Coding projects

Classifying emotion elicited by failing form

Short but sweet
Duration
Feb 1, 2019
-
now
Jun 1, 2019
Type of project
University work
Tags
Affective Computing
Machine Learning
Programming
Research
Learnt skills
Python
Usability testing
Key work

Applications/websites don't always run as smoothly as desired, which can elicit negative emotions in its users. The field of Human Computer Interaction might be able to benefit from taking the affective state of the user into account during their interactions, to soften such blows. Measuring a user's emotion will, undeniably, raise some ethical questions. In this machine learning project, we focussed on trying to classify the emotions of 20 participants in relation to a two-time failed sign up process.

Project images
No pictures found.
Method
The failing form that users filled in 3 times before it succeeded. They filled it in under the pretence of joining a different kind of study.

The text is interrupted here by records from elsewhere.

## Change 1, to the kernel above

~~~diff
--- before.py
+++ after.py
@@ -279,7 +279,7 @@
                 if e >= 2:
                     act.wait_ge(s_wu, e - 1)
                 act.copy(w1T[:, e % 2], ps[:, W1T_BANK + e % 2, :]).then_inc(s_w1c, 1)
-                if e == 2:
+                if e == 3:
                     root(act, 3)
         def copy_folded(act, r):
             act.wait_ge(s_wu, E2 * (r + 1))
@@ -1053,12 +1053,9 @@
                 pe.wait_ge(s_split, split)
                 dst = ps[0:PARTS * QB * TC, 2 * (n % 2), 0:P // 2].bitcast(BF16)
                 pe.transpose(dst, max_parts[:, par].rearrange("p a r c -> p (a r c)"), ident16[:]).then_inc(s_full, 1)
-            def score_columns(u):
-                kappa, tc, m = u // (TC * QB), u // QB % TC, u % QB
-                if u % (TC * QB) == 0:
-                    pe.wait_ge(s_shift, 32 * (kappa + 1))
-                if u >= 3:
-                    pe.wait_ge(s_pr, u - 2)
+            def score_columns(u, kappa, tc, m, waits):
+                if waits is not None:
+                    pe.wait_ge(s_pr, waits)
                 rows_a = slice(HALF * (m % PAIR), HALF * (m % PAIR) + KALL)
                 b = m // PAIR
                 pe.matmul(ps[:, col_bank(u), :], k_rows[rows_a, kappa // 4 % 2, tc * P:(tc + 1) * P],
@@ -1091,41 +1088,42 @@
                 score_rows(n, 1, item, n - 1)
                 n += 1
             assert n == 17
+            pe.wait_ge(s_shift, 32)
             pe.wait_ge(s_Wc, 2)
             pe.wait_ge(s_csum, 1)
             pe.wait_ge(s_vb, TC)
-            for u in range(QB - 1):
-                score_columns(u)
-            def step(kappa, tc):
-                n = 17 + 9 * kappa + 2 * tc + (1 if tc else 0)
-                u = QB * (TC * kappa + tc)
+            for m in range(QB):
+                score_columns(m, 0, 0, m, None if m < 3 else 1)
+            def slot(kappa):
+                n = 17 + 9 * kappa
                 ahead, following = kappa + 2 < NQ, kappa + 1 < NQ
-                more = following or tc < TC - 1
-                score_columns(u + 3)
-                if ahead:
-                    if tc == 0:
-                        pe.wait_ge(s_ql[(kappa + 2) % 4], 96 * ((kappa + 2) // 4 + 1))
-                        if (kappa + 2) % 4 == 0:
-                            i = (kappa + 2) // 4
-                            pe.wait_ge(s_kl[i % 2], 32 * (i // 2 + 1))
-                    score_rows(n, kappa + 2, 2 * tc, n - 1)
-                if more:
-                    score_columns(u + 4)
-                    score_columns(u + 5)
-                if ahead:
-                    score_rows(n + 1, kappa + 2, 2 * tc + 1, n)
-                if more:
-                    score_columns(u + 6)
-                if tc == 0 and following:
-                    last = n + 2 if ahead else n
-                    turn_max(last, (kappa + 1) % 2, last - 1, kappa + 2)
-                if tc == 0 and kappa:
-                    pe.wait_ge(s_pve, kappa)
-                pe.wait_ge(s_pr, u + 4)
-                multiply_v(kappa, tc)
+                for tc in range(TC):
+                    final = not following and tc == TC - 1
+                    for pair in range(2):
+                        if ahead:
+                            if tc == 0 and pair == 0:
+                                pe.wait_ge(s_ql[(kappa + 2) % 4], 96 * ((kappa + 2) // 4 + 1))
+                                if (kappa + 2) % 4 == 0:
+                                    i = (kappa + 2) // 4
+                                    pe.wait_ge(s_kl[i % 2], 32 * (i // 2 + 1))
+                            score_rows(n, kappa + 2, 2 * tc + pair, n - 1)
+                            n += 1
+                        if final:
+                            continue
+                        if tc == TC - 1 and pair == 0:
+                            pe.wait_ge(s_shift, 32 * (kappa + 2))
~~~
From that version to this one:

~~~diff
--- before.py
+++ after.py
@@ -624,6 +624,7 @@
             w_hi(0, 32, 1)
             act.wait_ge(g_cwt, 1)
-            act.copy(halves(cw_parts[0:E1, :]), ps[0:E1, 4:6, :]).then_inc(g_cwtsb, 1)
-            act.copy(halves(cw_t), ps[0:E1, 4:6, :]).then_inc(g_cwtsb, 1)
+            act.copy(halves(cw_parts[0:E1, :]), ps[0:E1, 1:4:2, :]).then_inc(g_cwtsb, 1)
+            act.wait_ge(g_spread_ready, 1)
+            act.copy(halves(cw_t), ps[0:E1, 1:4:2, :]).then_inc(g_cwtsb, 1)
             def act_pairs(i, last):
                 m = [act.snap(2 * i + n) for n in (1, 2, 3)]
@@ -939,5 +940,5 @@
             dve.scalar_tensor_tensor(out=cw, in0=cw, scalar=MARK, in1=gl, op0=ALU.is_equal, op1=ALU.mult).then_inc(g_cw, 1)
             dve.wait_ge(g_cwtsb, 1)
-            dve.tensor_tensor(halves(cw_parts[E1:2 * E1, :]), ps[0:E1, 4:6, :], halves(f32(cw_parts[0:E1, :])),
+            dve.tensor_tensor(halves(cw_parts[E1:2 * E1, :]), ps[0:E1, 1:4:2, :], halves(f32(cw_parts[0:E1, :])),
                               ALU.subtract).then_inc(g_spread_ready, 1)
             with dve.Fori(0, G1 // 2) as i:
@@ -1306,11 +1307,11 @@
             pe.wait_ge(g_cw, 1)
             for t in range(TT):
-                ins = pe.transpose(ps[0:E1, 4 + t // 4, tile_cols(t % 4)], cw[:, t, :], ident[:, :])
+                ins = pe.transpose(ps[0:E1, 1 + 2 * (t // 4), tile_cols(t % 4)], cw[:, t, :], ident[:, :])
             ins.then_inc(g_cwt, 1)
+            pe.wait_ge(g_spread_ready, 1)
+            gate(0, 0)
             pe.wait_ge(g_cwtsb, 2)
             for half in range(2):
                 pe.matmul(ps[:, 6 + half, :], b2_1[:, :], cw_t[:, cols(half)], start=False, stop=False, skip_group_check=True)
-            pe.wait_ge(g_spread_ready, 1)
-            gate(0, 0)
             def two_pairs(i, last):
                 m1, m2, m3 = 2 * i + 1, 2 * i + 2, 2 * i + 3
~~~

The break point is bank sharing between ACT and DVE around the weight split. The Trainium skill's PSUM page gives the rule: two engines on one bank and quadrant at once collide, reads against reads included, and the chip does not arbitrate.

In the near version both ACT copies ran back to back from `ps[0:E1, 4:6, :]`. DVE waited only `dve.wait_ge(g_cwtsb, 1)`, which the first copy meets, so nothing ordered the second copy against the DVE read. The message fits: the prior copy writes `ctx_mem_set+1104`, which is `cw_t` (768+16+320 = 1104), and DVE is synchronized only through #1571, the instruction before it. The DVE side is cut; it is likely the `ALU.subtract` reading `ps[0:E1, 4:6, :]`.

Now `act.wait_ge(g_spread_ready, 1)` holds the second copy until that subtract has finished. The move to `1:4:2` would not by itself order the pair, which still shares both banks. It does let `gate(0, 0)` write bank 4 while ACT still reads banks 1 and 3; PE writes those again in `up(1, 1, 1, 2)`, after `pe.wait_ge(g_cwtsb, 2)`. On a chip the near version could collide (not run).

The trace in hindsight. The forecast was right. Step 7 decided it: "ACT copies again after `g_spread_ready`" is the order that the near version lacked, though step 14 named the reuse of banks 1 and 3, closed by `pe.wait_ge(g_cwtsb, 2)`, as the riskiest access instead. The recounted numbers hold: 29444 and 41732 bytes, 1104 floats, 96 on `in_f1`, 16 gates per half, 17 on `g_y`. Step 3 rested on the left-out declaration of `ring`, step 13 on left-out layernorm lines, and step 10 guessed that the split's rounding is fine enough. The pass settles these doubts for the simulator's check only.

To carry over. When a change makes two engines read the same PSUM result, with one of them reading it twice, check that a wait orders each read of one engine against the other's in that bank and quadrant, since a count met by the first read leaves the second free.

Previous papers have identified annoying factors in HCI, such as persistent pop-ups. With this university project, we tried to determine whether negative emotions, caused by annoying factors, can actually be measured. As mentioned briefly, participants of our experiment had to fill-in a sign up form that failed two times before succeeding, making them lose their information two times. We had several questions with regards to participants' emotions during this experience, such as: "How accurately can heart rate, galvanic skin response (sweat) and action units (sets of facial muscles) classify disappointment and frustration?'' and ''Which measurement (combination) works best in differing these emotions?''

We assumed that users would feel disappointment on the first time of losing their information and frustration after the second time. We made them fill in a post session questionnaire to test this assumption and verify a ground truth. We also measured their action units, heart rate and galvanic skin response during the experiment and used these features in various machine learning algorithms to classify between feelings of a neutral state (i.e. their state before starting to fill in the form), their ''after'' first submit state and ''after'' second submit state.

After data collection, we trained five machine learning models: Decision Trees (standard, random forests, LightGBM), Support Vector Machines and Logistic Regression. We made sure that we divided the data into training (75%) and test (25%) data in a fair way, using StratifiedShuffleSplit for a balanced test set. Our final tables and confusion matrices can be found in the paper, following this link.

Previous papers have identified annoying factors in HCI, such as persistent pop-ups. With this university project, we tried to determine whether negative emotions, caused by annoying factors, can actually be measured. As mentioned briefly, participants of our experiment had to fill-in a sign up form that failed two times before succeeding, making them lose their information two times. We had several questions with regards to participants' emotions during this experience, such as: "How accurately can heart rate, galvanic skin response (sweat) and action units (sets of facial muscles) classify disappointment and frustration?'' and ''Which measurement (combination) works best in differing these emotions?''

We assumed that users would feel disappointment on the first time of losing their information and frustration after the second time. We made them fill in a post session questionnaire to test this assumption and verify a ground truth. We also measured their action units, heart rate and galvanic skin response during the experiment and used these features in various machine learning algorithms to classify between feelings of a neutral state (i.e. their state before starting to fill in the form), their ''after'' first submit state and ''after'' second submit state.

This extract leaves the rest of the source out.